The median asking rent of houses across all state and territory capitals jumped 12 per cent over the year to June – a new record – and the equivalent figure for unit rents leaped 12.2 per cent, Domain’s quarterly rent report shows.
Asking house rents in Brisbane posted the biggest year-on-year gain, surging 16.9 per cent, followed by Sydney (12.7 per cent) and Adelaide (11.6 per cent). The Queensland capital also led in unit rent increases, with a 12.5 per cent annual rise, also followed by Sydney (11.7 per cent) and Hobart (11.1 per cent).
And why?
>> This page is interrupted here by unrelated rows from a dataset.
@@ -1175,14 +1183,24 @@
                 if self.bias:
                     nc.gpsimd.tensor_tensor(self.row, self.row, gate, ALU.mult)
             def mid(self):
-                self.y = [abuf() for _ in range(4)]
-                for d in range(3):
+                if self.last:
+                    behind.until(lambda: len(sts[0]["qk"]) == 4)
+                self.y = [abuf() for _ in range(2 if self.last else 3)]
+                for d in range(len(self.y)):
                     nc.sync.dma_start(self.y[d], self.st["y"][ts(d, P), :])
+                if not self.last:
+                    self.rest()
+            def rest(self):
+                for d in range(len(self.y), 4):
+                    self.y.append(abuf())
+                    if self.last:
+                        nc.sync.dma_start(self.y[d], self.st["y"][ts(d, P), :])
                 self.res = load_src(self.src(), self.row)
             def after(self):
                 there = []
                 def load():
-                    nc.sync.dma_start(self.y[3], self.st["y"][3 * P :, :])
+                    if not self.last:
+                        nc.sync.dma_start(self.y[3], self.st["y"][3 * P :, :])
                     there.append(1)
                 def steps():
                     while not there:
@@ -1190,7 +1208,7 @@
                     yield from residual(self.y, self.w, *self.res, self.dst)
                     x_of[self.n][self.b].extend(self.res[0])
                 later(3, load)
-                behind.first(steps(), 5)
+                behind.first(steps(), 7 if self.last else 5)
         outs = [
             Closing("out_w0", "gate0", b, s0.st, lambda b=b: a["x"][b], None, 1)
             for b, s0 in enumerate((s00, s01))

Why are rents exploding like this?
Well, you’ve got the usual cyclical factors…
Many factors contributed to the tight rental market, such as high purchase prices that kept would-be buyers in the rental market for longer and kept overall demand higher, rising borrowing costs being passed on to tenants and overseas migration and a return of international students also added to rental demand, Domain head of economics and research Nicola Powell said.
But there’s a new player in town – household formation.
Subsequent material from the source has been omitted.